Calculates the sensitivity, specificity and overall accuracy for a prediction result if the corresponding vector of true class labels is provided.
som.nn.accuracy(x, class.labels)
data.frame
containing sensitivity, specificity and accuracy for all
class labels in the data set.
data.frame
with the predictions as returned by the
SOM.nn predict method.
vector
of correct class labels for the predictions.
Sensitivity is the classifier's ability to correctly identify samples of a specific class A. It is defined as
$$sens_{A} = TP_{A} / (TP_{A} + FN_{A})$$
with TP = true positives and FN = false negatives.
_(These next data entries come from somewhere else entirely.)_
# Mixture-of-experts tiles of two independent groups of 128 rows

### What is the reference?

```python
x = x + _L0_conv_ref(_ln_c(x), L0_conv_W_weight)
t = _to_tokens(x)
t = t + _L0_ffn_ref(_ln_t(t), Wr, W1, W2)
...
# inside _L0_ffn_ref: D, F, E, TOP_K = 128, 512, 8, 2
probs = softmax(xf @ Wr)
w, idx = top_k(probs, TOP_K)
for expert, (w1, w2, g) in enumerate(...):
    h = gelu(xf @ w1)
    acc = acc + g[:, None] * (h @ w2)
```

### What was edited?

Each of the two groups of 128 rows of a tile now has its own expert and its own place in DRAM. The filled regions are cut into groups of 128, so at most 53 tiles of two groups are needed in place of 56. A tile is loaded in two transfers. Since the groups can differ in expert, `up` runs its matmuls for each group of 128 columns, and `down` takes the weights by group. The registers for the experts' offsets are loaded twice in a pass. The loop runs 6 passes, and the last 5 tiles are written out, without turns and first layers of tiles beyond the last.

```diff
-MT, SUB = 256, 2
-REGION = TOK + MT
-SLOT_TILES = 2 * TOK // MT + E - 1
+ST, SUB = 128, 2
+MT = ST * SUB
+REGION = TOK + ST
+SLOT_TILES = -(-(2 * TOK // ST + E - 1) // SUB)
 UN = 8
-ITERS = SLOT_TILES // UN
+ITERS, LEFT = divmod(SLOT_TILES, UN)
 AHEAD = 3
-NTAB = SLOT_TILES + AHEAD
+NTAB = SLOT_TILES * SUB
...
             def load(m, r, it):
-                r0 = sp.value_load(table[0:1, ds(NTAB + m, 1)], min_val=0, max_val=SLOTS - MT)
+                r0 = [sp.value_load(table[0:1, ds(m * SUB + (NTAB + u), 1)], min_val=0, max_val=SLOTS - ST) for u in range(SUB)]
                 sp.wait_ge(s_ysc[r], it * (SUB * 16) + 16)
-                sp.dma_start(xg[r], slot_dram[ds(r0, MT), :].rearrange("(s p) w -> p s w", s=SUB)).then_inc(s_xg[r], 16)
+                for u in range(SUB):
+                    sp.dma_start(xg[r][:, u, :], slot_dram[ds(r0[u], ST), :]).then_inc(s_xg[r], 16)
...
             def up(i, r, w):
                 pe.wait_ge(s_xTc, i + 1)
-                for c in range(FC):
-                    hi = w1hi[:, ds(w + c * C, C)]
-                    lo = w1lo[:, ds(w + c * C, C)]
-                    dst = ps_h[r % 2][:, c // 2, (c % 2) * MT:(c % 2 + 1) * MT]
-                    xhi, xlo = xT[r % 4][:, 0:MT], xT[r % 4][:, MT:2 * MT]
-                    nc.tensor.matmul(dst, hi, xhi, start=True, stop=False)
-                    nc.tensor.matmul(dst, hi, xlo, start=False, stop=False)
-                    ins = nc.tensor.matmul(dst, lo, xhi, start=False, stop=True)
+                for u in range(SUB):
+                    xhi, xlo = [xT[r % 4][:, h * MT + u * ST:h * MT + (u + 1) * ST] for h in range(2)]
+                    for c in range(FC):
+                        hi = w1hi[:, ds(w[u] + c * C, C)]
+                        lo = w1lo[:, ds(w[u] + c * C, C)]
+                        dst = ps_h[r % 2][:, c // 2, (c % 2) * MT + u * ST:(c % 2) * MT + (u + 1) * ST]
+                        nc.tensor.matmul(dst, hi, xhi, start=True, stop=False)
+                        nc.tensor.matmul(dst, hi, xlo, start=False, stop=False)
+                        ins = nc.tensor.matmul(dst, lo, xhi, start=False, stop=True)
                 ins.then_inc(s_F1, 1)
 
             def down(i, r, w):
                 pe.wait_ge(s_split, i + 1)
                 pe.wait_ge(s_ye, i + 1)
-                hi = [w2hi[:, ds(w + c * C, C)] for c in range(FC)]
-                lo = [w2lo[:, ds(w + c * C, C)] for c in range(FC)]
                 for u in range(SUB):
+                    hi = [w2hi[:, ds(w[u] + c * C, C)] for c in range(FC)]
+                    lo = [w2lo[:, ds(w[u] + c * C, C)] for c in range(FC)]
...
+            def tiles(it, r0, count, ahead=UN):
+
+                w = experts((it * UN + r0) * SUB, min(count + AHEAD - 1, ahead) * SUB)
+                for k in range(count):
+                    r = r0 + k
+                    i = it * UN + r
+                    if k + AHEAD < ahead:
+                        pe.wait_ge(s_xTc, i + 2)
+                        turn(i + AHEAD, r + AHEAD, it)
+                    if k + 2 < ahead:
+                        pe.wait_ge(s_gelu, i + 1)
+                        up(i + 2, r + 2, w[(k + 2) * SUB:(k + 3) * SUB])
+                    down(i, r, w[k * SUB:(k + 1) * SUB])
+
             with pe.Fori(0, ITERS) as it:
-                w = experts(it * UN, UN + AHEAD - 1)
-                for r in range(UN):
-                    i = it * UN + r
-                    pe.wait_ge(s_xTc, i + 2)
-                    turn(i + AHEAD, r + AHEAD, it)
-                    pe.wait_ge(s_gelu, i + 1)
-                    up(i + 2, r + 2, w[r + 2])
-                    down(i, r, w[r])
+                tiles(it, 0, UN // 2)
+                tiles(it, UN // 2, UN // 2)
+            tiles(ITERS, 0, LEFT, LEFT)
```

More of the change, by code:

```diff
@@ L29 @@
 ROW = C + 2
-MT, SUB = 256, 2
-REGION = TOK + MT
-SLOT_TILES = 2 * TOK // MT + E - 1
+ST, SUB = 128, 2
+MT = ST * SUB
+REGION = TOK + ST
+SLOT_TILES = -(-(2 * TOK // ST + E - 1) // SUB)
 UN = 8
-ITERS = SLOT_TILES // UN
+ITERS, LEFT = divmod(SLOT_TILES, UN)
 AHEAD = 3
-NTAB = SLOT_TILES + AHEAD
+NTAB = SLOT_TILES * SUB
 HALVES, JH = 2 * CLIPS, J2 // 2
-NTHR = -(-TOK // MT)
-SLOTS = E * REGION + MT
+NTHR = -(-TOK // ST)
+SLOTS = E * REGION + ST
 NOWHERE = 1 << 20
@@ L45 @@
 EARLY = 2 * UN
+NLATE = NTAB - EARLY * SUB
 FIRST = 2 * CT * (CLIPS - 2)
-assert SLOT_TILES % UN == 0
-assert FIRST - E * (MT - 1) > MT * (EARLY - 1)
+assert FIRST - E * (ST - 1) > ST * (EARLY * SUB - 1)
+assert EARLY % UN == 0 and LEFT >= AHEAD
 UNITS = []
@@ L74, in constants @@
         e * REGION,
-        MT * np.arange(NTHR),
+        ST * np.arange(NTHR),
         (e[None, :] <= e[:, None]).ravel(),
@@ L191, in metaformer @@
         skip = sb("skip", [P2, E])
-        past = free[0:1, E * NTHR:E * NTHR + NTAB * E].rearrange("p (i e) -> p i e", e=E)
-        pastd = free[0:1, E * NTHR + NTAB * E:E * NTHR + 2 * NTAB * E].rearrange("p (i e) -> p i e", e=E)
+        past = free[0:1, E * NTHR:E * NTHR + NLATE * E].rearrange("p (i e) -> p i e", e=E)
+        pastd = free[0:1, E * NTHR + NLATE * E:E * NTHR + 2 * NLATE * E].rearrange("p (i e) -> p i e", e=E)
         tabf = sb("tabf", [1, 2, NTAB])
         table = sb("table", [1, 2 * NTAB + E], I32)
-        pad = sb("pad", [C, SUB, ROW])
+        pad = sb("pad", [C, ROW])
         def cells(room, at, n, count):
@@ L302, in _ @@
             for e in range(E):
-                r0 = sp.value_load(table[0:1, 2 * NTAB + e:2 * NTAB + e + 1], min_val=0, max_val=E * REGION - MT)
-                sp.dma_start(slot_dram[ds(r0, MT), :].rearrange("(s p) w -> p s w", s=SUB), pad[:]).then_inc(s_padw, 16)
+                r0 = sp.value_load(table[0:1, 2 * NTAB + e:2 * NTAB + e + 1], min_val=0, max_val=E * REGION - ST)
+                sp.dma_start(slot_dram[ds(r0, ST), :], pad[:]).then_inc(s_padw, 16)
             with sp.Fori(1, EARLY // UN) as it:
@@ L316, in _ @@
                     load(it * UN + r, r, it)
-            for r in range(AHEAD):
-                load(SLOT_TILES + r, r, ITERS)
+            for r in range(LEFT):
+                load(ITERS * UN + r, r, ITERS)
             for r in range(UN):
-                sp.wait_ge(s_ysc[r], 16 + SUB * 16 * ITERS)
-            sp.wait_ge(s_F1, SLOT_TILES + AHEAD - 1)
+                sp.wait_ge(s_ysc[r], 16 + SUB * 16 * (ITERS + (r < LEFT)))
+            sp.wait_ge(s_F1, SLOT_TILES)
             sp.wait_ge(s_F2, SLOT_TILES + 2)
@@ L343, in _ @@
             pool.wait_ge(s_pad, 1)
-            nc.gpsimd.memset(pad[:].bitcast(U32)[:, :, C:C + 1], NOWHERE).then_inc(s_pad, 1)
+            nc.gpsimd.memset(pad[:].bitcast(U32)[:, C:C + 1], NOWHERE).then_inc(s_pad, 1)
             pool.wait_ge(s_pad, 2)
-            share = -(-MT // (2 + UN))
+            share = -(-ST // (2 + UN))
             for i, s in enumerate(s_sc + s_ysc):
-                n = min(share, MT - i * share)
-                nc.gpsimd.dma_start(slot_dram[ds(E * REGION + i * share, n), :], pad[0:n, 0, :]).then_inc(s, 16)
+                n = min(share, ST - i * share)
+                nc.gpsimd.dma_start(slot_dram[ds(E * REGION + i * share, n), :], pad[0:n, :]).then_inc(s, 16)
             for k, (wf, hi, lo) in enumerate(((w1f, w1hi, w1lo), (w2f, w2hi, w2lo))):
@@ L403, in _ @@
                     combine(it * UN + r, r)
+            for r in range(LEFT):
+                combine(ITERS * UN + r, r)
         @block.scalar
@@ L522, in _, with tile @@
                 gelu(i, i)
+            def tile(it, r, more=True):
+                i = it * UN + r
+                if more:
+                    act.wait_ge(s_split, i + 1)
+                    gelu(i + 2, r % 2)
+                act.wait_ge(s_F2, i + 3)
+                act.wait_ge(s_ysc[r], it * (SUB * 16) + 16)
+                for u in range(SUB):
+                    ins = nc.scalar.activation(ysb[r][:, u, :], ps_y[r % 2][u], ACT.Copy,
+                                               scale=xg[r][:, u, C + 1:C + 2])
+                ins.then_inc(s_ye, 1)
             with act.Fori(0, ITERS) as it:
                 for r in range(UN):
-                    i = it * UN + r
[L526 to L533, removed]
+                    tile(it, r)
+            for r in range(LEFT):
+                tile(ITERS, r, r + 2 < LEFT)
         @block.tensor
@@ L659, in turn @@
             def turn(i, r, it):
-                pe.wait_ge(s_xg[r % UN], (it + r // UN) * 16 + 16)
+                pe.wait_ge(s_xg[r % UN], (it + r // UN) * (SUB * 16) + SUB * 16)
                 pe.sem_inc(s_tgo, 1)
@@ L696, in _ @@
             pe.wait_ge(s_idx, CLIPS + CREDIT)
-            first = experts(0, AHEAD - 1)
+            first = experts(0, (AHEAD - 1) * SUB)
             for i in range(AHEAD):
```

This is equivalent to the ratio of (correctly identified samples of class A) / (total number of samples of class A).
Specificity is the classifier's ability to correctly identify samples not of a specific class A. It is defined as
$$spec_{A} = TN_{A} / (TN_{A} + FP_{A})$$
with TN = true negatives and FP = false positives. This is equivalent to the ratio of (correctly identified samples not in class A) / (total number of samples not in class A).
Accuracy is the classifier's ability to correctly classify samples of a specific class A. It is defined as
$$acc_{A} = (TP_{A} + TN_{A}) / total$$
with TP = true positives, TN = true negatives and total = total number of samples of a class. This is equivalent to the ratio of (correctly classified samples) / (total number of samples).